Today we will share with you true life NoSQL horror stories our engineers have seen and witnessed in the world of big data. But be forewarned! What you are about to read may just make you shudder deep down to your very hyperthreaded cores.
It was a dark and stormy night…
Picture being a user running in production, expecting enterprise grade scalability and stability, frenetically complaining nodes are being “terminated”… and then you wake up in a cold sweat realizing you only provisioned spot instances!!!
…
Or that one day, you have a boolean column, but belatedly realize when you make a secondary index that you just created terabytes of data split in two huge partitions!!!
…
Imagine you have the idea to push your client application with maximum parallelism. Unlimited parallelism! “They called me mad! But I’ll show them! Mwah hah hah!” Only then you discover how unlimited parallelism creates a death spiral, generating queuing where final query latency is equal to its own latency plus the sum of latencies of all requests it’s behind in the queue!!!
…
Then there was the time that poor soul used the same disk for data as the OS/root drive.
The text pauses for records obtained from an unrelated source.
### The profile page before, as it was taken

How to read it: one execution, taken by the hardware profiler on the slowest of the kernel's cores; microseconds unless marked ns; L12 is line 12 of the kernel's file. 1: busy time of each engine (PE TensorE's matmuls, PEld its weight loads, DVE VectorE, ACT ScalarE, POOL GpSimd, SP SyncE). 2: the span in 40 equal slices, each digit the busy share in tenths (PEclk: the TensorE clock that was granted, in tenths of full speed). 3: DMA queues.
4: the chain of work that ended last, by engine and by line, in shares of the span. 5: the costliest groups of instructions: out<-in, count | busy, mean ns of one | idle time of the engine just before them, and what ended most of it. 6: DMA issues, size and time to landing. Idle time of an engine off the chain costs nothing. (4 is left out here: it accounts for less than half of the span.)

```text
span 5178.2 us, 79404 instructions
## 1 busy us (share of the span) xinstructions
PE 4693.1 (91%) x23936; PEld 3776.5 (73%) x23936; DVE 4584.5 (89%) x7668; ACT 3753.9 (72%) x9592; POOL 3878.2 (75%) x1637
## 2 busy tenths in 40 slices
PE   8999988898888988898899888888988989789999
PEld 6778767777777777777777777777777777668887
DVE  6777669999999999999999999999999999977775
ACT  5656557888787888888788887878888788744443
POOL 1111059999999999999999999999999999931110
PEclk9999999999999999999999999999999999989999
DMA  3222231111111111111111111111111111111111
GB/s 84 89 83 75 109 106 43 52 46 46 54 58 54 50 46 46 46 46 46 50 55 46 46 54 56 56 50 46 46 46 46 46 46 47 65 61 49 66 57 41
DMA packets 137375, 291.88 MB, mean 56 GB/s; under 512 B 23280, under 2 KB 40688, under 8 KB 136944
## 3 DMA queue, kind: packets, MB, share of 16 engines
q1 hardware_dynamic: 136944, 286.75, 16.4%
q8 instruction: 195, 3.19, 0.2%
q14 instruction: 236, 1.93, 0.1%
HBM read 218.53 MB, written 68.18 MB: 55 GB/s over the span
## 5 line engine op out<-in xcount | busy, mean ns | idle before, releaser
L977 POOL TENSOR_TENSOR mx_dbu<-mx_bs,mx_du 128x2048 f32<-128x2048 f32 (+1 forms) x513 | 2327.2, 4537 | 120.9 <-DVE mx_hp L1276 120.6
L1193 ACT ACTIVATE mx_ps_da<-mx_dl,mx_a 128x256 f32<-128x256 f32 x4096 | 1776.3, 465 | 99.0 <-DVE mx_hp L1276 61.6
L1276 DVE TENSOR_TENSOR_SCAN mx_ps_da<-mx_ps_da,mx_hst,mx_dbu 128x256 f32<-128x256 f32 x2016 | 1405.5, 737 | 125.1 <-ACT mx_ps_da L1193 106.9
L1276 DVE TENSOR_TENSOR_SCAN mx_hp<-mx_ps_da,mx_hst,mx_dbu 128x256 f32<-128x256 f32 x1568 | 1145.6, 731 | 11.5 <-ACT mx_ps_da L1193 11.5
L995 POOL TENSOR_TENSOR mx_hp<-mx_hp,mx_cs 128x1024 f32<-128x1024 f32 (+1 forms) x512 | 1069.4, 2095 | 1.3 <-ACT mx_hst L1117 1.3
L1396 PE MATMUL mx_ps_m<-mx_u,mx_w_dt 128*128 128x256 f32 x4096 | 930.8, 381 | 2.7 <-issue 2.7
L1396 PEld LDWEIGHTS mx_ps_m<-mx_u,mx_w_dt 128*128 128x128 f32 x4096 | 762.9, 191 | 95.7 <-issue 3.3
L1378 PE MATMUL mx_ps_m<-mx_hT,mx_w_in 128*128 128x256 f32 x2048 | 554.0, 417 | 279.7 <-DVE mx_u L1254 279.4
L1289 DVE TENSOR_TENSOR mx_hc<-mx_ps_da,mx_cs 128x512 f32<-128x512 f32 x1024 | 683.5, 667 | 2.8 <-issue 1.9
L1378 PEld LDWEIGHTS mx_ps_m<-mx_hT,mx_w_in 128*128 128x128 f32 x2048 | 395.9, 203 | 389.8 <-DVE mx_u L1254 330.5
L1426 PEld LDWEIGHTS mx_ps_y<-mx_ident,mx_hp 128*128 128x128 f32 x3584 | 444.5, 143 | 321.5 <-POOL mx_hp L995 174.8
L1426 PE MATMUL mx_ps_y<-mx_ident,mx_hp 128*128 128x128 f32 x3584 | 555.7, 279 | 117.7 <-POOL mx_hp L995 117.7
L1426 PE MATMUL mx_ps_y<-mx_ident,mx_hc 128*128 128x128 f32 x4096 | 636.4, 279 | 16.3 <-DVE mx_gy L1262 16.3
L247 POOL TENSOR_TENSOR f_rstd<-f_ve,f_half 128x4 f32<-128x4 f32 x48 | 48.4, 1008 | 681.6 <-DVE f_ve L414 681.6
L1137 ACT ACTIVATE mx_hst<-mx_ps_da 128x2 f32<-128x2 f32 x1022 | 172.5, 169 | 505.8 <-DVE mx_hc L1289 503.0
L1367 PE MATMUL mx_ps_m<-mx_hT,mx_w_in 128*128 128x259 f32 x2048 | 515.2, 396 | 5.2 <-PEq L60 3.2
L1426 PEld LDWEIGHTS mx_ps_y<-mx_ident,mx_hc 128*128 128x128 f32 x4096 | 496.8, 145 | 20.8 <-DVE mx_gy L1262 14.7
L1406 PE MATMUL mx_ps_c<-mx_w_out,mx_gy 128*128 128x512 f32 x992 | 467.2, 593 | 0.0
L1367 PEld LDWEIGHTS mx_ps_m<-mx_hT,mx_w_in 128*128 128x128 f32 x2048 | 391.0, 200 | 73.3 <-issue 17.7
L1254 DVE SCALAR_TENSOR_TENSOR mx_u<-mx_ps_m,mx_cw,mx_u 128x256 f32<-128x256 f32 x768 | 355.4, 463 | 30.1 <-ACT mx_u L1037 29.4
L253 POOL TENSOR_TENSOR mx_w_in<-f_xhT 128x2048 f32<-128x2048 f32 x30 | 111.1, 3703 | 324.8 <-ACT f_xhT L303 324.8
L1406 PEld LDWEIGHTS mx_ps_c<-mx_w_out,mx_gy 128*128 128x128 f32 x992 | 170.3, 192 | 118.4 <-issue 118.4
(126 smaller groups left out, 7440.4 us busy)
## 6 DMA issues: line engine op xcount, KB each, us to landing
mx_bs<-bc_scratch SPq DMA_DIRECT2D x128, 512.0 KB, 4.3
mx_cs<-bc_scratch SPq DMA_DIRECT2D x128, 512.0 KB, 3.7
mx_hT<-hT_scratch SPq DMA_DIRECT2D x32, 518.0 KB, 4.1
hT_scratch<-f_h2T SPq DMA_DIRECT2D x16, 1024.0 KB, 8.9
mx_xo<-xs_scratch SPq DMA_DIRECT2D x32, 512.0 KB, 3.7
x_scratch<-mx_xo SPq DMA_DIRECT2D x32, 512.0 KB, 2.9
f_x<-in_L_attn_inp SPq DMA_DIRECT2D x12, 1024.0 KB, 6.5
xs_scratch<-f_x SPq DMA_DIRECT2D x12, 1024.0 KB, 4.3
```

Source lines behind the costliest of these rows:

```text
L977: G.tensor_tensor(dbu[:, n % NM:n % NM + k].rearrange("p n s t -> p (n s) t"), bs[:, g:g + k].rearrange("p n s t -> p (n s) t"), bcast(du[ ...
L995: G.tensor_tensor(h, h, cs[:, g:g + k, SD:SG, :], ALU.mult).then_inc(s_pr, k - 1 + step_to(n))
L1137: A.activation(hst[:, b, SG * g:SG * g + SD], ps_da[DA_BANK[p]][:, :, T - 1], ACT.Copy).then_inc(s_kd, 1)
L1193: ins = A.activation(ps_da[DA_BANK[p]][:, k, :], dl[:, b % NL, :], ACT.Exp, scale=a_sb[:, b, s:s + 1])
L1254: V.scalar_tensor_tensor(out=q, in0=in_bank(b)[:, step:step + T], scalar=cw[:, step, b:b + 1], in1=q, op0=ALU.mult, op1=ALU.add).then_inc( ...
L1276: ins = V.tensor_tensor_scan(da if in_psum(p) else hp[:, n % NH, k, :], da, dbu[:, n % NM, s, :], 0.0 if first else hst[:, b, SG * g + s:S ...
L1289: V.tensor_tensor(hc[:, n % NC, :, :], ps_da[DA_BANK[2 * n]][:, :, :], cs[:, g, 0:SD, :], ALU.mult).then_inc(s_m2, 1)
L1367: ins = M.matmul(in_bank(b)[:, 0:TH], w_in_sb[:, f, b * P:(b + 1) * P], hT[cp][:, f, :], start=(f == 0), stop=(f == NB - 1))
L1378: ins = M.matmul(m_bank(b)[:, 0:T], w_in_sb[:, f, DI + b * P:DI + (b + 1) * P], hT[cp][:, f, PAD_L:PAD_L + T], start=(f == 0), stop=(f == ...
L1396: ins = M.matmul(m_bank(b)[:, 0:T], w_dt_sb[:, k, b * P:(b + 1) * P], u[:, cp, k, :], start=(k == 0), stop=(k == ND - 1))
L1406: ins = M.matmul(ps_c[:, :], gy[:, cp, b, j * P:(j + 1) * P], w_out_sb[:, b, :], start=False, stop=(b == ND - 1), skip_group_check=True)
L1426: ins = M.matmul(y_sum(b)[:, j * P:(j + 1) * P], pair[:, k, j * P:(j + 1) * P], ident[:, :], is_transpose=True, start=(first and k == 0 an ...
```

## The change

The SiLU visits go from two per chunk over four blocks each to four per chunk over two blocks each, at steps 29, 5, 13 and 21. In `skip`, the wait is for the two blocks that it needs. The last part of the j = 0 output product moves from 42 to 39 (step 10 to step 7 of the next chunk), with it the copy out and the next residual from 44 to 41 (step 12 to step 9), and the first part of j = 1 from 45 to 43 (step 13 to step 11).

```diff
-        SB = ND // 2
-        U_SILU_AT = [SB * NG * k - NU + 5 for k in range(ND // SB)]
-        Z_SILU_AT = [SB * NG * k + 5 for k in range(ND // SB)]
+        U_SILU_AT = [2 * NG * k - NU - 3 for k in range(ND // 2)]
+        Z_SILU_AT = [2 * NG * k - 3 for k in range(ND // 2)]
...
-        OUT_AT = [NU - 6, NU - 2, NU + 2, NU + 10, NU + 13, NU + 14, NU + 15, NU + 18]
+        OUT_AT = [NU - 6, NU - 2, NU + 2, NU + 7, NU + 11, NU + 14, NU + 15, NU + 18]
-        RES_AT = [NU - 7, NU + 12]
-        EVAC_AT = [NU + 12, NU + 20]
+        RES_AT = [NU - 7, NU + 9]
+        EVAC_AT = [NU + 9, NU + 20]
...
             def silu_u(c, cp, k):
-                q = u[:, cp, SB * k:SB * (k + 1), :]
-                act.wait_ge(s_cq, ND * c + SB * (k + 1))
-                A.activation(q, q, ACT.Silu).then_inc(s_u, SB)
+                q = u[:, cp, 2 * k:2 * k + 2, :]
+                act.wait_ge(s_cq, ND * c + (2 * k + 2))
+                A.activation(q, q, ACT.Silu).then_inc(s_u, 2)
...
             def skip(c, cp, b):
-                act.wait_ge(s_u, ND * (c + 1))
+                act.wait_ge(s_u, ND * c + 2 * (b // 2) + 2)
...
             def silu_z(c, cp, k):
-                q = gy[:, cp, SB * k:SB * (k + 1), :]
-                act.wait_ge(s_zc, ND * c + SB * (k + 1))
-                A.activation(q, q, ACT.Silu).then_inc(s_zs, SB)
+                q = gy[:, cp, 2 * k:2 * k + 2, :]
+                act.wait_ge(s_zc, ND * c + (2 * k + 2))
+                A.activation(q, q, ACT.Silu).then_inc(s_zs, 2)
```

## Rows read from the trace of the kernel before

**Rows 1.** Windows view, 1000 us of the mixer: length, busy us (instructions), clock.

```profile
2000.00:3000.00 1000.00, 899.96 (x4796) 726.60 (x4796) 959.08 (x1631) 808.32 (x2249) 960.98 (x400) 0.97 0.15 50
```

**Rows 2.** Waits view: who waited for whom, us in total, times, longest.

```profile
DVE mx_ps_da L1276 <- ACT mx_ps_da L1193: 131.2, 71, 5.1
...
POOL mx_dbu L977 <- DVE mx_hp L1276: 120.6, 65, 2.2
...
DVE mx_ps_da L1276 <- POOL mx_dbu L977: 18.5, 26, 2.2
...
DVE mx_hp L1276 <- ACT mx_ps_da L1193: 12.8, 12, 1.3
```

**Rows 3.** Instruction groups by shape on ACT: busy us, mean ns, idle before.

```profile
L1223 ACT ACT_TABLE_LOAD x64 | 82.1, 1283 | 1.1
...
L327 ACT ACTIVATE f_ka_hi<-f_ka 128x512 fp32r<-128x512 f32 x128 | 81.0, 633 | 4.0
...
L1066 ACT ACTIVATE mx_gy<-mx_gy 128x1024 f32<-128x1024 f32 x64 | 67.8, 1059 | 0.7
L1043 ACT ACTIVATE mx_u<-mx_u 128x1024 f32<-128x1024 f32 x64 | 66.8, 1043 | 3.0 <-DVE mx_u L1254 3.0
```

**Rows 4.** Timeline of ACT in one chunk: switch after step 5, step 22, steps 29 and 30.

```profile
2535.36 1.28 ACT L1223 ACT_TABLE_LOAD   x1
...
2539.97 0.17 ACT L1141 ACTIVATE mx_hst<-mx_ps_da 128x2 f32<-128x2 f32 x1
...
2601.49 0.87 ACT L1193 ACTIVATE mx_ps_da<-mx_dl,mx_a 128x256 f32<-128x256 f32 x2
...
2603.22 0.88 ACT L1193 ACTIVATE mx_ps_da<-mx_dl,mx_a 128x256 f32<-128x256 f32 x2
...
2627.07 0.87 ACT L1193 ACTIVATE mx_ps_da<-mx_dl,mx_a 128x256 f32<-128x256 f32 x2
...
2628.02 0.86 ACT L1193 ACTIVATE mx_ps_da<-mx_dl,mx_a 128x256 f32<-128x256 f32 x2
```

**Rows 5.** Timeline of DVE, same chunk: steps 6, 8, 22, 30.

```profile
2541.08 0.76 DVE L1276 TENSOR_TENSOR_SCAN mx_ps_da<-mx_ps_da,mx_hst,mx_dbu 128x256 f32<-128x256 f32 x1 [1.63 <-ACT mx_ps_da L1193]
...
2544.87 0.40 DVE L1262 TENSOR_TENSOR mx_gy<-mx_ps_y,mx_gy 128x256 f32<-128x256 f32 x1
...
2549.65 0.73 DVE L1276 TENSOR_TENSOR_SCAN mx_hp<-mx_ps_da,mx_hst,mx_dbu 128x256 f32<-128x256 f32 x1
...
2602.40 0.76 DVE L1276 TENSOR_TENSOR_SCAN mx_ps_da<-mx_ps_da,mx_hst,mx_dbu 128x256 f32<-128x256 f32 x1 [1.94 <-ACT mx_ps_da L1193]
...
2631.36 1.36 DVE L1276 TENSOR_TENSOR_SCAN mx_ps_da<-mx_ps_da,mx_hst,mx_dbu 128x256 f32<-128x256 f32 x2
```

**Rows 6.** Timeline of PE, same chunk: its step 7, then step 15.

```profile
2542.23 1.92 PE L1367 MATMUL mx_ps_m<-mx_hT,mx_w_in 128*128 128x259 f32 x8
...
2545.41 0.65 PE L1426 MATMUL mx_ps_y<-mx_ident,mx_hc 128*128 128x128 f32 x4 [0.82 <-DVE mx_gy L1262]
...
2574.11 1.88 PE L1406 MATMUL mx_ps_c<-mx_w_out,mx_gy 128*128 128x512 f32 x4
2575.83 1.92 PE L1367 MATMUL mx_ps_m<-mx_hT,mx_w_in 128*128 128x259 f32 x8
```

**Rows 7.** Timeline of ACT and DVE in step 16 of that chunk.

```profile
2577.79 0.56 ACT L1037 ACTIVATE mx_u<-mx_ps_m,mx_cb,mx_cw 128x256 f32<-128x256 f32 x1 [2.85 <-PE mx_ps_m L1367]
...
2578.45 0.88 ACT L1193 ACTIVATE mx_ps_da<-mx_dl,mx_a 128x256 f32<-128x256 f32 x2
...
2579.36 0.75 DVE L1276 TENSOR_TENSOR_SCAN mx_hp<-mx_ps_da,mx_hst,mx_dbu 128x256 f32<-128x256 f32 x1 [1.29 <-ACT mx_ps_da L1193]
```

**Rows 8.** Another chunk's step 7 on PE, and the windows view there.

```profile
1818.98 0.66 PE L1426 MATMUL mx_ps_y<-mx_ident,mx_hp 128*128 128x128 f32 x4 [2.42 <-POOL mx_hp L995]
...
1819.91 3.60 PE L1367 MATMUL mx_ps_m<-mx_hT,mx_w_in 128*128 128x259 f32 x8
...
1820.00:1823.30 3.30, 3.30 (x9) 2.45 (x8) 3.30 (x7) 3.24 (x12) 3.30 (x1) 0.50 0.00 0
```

Save Yourself While You Can!
Sadly, it is already too late for some developers. They plunged themselves into nightmarish situations from which their sanity can never fully recover, even if their data has been. Yet it’s not too late for you, dear reader, to think about how you can avoid the same fate.
…
Never create a huge Cartesian product by concatenating multiple IN conditions in a single query. This path only leads to madness!
…
Also, be wary of that innocuous soul from IT who “just wants to shutdown unused instances,” but ends up killing your production instances! (It was just an accident, wasn’t it?)
…
You’ve always wanted to have that viral success. And you finally get it. But then the users… They won’t stop! They. Just. Keep. Coming! All targeting that one hot partition (Read our related horror story on the Dress that Broke the Internet here.)
…
So, “ah hah!” you think. You’ll just redesign your database to have a cache in front of it. This time, you swear, things will be different! Then — the cache goes out of sync with the database! (We have heard horror stories of caches and databases so often we wrote this white paper on why it’s a bad idea.)
…
Perhaps disaster strikes. A catastrophic outage. But “Don’t panic!” you tell your team, “We religiously keep backups.” They relax a little. Until everyone realizes they actually never had enough time to test the backups or work out precise procedures on how to restore!
The feeling when you discover your multi-AZ deployment was actually done within the same AZ.
Don’t Open That Door to the Basement!
There are many more stories of woe deep in the trenches of NoSQL. Here’s a few more brief examples of what NOT to do:
- EBS isn’t a panacea. Guess what? You got an email that your block storage got erased
- Wish
DROP_TABLE
no longer had autocomplete and that you’d put your fingers on a diet? - Selecting a smaller replication factor, thinking that makes a really good savings plan, until it’s not… AT ALL!
- Keeping your database on a spot instance for cost savings, until you discover it has downsides too.
- Data necromancy. Because data resurrection with a log structured merge tree is as frightening as resurrection of the dead.
- Misusing the TTL (Time To Live) attribute, by either setting it to `0` and never deleting any data (uh-oh – storage bloat!) or setting it to a wrong small value and having some data deleted too early… (where did my data go??)